> _Exercise description_: For the material below, return exactly the lines starting at the line containing "hmul(6, V); hmul(7, V)" and ending at the line containing "L1_gnn_g1: float32 [256]", both ends included, and no others.

> _Data_:
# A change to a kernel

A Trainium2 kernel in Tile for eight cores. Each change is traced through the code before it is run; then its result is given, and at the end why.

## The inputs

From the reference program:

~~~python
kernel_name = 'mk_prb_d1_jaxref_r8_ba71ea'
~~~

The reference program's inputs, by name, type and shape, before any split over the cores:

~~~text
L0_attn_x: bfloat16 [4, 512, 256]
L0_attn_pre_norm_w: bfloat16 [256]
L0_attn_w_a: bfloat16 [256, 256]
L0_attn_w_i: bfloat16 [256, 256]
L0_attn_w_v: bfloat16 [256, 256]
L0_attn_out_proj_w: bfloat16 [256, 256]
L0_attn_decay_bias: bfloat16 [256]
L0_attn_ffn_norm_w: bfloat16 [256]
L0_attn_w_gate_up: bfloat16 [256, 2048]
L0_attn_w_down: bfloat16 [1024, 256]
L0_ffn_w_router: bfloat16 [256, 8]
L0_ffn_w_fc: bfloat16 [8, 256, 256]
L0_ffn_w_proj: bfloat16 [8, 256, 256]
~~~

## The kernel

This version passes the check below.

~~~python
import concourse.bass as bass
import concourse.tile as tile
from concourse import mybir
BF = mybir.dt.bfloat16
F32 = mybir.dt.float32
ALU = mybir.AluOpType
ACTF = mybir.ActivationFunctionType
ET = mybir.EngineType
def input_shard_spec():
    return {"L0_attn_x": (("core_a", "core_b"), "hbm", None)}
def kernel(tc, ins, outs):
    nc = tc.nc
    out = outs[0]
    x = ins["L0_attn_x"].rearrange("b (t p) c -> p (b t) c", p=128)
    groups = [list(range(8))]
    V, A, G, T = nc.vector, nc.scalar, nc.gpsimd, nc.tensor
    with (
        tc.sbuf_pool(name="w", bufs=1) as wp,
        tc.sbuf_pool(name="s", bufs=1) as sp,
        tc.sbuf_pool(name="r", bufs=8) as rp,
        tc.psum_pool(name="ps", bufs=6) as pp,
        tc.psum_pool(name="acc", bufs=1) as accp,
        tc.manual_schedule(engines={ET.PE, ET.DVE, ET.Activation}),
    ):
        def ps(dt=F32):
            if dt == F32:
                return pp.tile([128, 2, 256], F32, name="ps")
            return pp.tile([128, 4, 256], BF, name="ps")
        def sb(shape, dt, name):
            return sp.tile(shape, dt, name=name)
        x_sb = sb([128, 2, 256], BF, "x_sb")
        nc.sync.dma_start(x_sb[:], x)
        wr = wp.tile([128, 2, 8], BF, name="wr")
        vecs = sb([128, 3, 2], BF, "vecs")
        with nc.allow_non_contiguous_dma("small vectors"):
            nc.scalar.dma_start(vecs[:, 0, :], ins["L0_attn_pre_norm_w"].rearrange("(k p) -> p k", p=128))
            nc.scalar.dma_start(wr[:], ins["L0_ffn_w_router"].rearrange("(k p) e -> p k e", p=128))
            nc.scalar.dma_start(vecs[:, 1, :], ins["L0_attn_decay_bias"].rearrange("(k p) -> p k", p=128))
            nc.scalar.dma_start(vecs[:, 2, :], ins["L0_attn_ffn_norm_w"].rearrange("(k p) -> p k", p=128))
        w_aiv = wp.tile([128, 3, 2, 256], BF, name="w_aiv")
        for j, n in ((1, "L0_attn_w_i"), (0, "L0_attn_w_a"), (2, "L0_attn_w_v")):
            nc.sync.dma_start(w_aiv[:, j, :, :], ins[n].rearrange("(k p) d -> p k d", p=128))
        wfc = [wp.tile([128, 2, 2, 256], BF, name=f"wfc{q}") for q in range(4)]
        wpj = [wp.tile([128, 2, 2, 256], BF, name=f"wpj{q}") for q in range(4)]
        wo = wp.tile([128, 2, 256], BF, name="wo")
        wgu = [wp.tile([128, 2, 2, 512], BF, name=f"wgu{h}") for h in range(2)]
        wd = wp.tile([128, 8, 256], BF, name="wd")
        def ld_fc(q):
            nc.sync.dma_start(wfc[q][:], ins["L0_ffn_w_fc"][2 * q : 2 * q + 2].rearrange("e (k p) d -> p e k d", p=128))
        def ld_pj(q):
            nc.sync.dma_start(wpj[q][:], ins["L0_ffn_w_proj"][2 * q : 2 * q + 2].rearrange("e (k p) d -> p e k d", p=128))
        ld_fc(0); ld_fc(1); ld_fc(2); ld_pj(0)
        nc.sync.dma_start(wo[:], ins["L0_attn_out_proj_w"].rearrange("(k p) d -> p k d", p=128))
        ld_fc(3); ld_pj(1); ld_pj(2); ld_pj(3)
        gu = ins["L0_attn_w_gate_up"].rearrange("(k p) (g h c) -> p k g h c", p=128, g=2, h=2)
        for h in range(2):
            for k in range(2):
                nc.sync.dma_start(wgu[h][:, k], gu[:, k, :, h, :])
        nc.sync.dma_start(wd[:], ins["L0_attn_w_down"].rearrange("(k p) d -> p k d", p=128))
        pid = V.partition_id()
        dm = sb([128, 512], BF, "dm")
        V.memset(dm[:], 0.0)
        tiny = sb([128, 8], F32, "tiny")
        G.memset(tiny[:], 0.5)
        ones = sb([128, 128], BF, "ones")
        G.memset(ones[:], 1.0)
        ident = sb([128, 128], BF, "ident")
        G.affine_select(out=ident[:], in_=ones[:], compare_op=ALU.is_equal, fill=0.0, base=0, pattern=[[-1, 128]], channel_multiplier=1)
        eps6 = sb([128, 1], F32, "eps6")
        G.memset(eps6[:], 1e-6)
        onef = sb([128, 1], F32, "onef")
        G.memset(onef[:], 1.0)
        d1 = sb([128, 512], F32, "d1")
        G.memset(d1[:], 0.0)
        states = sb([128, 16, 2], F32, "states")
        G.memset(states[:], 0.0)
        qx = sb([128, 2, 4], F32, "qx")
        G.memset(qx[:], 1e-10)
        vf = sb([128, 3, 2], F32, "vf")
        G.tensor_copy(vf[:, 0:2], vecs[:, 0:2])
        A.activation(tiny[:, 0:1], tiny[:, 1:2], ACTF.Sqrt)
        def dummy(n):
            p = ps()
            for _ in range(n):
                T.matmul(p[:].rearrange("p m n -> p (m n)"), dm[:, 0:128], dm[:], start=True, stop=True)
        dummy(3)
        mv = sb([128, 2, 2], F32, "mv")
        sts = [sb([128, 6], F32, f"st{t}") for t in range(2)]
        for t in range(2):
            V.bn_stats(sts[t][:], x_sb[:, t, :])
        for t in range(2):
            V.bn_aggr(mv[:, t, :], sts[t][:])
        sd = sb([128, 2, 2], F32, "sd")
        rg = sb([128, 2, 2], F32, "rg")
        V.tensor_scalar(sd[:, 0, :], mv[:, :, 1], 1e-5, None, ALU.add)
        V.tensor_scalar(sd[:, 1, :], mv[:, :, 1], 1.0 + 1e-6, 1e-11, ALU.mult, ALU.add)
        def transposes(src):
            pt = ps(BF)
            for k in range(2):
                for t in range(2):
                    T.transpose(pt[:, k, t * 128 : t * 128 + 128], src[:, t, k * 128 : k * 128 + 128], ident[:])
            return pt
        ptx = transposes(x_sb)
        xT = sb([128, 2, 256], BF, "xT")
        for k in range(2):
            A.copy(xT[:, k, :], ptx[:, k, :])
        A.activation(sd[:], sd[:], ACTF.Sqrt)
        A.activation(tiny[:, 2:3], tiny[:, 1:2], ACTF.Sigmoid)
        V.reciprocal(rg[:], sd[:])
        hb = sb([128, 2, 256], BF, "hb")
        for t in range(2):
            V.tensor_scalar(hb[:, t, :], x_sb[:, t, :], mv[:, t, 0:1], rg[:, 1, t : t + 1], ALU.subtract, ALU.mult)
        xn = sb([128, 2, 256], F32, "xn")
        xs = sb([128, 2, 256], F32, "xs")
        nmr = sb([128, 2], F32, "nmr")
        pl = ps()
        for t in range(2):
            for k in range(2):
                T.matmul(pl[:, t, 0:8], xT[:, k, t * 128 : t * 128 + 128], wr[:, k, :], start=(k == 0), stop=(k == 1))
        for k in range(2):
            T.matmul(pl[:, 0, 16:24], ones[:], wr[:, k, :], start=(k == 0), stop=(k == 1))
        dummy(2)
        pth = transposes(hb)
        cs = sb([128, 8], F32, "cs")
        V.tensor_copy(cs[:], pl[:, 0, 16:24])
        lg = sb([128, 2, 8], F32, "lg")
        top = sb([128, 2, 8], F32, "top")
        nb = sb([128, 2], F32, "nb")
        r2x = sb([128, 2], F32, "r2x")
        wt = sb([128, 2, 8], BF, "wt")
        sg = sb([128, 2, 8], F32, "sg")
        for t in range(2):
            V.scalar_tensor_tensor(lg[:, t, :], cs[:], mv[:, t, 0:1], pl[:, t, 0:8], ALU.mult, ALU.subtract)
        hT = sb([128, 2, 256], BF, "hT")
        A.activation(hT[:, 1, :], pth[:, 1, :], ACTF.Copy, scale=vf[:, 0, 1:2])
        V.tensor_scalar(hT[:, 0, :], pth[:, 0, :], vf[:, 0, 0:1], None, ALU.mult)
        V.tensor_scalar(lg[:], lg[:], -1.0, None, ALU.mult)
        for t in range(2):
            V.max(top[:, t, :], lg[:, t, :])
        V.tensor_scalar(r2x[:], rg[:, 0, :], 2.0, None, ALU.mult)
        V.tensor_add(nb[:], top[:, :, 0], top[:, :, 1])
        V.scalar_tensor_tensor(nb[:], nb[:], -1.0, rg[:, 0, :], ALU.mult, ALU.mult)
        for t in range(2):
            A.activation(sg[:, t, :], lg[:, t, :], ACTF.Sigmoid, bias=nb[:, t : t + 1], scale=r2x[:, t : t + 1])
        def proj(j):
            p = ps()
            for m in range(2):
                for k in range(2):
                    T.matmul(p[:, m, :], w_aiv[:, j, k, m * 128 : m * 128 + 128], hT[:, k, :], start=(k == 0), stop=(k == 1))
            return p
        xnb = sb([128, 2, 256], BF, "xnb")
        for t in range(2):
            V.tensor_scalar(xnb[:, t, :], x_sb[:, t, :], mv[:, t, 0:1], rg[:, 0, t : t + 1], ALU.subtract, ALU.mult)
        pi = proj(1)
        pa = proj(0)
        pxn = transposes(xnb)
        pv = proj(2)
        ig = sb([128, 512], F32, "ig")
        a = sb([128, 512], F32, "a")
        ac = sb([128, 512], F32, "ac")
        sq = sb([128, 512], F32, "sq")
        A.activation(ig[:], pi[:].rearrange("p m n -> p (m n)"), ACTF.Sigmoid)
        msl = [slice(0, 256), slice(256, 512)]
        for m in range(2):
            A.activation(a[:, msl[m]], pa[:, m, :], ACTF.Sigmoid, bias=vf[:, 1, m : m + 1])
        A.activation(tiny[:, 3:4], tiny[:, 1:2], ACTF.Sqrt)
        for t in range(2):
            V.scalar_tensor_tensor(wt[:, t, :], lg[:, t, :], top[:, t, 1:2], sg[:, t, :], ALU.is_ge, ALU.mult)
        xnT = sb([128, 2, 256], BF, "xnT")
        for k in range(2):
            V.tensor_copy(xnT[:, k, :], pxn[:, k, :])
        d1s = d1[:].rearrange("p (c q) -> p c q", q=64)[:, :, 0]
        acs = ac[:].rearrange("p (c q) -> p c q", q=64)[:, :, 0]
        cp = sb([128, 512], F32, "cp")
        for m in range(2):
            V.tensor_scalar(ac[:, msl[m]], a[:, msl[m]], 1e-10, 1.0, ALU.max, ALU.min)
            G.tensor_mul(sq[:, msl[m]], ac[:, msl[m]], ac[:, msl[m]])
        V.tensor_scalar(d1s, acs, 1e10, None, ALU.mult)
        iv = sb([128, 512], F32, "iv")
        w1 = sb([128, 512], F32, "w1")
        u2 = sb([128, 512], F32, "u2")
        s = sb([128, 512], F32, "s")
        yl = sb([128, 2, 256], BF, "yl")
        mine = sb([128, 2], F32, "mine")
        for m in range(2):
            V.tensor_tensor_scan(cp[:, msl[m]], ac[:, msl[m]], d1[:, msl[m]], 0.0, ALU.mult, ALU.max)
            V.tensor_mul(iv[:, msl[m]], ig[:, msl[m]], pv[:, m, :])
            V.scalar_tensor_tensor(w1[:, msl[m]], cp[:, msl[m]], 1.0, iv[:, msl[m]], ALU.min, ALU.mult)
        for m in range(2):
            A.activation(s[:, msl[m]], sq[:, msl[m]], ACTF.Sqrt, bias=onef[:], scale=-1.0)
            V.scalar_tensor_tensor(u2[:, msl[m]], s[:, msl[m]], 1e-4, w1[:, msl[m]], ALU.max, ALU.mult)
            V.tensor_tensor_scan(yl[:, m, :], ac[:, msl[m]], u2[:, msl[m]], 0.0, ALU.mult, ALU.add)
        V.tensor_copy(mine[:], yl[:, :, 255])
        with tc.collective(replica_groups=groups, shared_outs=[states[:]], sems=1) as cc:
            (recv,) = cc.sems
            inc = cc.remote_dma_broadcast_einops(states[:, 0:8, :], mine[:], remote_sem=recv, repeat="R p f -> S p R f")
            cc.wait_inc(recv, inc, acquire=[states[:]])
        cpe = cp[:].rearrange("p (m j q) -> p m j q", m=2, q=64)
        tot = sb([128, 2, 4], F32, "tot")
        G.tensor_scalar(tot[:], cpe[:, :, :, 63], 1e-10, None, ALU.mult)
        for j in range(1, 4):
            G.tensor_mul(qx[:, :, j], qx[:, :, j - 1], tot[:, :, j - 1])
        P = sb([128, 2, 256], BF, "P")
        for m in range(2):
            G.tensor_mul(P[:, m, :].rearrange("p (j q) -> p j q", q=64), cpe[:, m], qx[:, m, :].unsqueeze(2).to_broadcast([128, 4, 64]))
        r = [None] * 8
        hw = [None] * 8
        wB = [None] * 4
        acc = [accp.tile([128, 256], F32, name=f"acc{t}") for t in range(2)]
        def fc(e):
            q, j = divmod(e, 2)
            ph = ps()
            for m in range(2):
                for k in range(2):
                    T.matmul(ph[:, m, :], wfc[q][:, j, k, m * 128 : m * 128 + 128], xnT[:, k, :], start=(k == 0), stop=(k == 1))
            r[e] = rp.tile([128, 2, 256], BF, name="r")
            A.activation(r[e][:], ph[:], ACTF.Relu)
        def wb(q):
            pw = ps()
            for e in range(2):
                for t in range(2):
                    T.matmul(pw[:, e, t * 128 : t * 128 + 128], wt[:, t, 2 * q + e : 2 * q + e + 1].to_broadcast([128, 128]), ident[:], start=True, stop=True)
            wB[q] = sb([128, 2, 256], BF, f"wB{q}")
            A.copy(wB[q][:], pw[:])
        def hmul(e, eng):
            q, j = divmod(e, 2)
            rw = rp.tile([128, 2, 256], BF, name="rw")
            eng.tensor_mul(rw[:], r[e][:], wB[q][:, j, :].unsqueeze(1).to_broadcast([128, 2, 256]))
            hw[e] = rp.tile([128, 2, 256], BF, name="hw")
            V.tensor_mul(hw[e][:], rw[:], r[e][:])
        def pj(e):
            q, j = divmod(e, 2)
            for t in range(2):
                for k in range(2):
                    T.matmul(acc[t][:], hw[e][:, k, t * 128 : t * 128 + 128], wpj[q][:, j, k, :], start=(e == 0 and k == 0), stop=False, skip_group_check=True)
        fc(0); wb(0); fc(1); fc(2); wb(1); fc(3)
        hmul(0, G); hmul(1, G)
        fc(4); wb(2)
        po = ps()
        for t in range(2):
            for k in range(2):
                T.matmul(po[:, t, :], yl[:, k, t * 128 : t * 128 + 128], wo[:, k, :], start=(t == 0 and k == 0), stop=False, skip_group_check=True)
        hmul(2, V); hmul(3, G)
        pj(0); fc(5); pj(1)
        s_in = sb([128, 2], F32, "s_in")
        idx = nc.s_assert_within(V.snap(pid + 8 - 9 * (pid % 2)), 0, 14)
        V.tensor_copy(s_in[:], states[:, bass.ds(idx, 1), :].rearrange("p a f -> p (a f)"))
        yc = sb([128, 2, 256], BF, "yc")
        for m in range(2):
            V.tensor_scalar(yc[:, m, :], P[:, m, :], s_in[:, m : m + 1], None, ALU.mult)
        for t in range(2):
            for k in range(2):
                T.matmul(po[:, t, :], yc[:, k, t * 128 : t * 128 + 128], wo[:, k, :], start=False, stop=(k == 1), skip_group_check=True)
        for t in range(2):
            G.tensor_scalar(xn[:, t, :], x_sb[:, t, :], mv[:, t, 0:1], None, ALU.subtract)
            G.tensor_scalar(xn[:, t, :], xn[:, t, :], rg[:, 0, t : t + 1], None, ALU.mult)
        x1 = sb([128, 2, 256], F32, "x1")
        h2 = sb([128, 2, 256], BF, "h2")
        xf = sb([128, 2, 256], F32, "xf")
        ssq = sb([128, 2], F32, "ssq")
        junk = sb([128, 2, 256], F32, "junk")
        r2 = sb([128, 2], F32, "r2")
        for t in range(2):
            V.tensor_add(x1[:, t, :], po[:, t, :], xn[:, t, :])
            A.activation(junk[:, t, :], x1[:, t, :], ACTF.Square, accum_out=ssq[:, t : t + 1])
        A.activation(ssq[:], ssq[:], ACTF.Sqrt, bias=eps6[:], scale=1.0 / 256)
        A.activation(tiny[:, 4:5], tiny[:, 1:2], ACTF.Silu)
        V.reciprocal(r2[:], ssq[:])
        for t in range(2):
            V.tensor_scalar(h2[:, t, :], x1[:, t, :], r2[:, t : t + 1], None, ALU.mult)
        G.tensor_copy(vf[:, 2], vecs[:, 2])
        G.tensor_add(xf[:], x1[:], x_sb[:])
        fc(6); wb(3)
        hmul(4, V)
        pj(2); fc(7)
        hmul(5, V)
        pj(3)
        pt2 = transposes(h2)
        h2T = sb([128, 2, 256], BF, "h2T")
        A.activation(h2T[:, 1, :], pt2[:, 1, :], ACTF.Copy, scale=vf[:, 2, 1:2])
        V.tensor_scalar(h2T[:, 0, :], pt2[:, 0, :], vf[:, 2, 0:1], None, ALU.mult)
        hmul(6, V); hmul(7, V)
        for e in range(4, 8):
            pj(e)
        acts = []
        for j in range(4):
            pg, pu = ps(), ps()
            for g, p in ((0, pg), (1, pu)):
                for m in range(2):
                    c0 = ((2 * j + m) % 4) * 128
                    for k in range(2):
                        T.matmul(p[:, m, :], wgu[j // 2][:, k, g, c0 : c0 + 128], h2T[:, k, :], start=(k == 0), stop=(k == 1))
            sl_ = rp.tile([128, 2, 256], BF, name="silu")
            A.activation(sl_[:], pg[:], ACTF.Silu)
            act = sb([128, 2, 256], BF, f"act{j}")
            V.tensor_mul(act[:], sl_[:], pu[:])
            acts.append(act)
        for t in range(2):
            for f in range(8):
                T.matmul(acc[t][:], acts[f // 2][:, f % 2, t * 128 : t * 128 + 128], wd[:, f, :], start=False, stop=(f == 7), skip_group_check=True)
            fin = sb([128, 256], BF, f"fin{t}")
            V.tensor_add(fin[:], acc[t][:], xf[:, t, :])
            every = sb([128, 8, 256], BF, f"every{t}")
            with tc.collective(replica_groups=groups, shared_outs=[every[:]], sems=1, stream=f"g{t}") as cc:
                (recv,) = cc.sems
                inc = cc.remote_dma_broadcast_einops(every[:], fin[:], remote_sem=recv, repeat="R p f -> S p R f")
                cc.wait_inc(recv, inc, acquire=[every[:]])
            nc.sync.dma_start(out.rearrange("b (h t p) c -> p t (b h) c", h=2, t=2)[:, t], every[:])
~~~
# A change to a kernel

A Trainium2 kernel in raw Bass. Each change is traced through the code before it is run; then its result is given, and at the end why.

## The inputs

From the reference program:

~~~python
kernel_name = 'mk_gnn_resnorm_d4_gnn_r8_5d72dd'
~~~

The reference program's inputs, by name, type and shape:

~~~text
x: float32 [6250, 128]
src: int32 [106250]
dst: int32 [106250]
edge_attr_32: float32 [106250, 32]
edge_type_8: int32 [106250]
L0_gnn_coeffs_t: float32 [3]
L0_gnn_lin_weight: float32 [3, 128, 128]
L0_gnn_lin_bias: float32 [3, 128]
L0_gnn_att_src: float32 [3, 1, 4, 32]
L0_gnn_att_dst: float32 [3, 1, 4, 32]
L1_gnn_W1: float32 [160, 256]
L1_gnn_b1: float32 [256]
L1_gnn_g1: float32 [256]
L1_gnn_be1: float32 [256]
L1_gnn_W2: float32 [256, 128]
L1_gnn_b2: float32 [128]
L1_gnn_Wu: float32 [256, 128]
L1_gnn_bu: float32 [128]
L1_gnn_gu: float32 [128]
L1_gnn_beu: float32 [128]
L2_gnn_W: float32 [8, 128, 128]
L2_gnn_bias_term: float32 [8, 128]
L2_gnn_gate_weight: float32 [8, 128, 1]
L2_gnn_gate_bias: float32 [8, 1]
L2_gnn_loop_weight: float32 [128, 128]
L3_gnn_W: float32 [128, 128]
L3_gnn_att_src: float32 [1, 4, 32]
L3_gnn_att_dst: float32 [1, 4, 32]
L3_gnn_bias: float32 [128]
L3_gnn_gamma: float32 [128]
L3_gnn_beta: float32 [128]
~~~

> _Task response_:
        hmul(6, V); hmul(7, V)
        for e in range(4, 8):
            pj(e)
        acts = []
        for j in range(4):
            pg, pu = ps(), ps()
            for g, p in ((0, pg), (1, pu)):
                for m in range(2):
                    c0 = ((2 * j + m) % 4) * 128
                    for k in range(2):
                        T.matmul(p[:, m, :], wgu[j // 2][:, k, g, c0 : c0 + 128], h2T[:, k, :], start=(k == 0), stop=(k == 1))
            sl_ = rp.tile([128, 2, 256], BF, name="silu")
            A.activation(sl_[:], pg[:], ACTF.Silu)
            act = sb([128, 2, 256], BF, f"act{j}")
            V.tensor_mul(act[:], sl_[:], pu[:])
            acts.append(act)
        for t in range(2):
            for f in range(8):
                T.matmul(acc[t][:], acts[f // 2][:, f % 2, t * 128 : t * 128 + 128], wd[:, f, :], start=False, stop=(f == 7), skip_group_check=True)
            fin = sb([128, 256], BF, f"fin{t}")
            V.tensor_add(fin[:], acc[t][:], xf[:, t, :])
            every = sb([128, 8, 256], BF, f"every{t}")
            with tc.collective(replica_groups=groups, shared_outs=[every[:]], sems=1, stream=f"g{t}") as cc:
                (recv,) = cc.sems
                inc = cc.remote_dma_broadcast_einops(every[:], fin[:], remote_sem=recv, repeat="R p f -> S p R f")
                cc.wait_inc(recv, inc, acquire=[every[:]])
            nc.sync.dma_start(out.rearrange("b (h t p) c -> p t (b h) c", h=2, t=2)[:, t], every[:])
~~~
# A change to a kernel

A Trainium2 kernel in raw Bass. Each change is traced through the code before it is run; then its result is given, and at the end why.

## The inputs

From the reference program:

~~~python
kernel_name = 'mk_gnn_resnorm_d4_gnn_r8_5d72dd'
~~~

The reference program's inputs, by name, type and shape:

~~~text
x: float32 [6250, 128]
src: int32 [106250]
dst: int32 [106250]
edge_attr_32: float32 [106250, 32]
edge_type_8: int32 [106250]
L0_gnn_coeffs_t: float32 [3]
L0_gnn_lin_weight: float32 [3, 128, 128]
L0_gnn_lin_bias: float32 [3, 128]
L0_gnn_att_src: float32 [3, 1, 4, 32]
L0_gnn_att_dst: float32 [3, 1, 4, 32]
L1_gnn_W1: float32 [160, 256]
L1_gnn_b1: float32 [256]
L1_gnn_g1: float32 [256]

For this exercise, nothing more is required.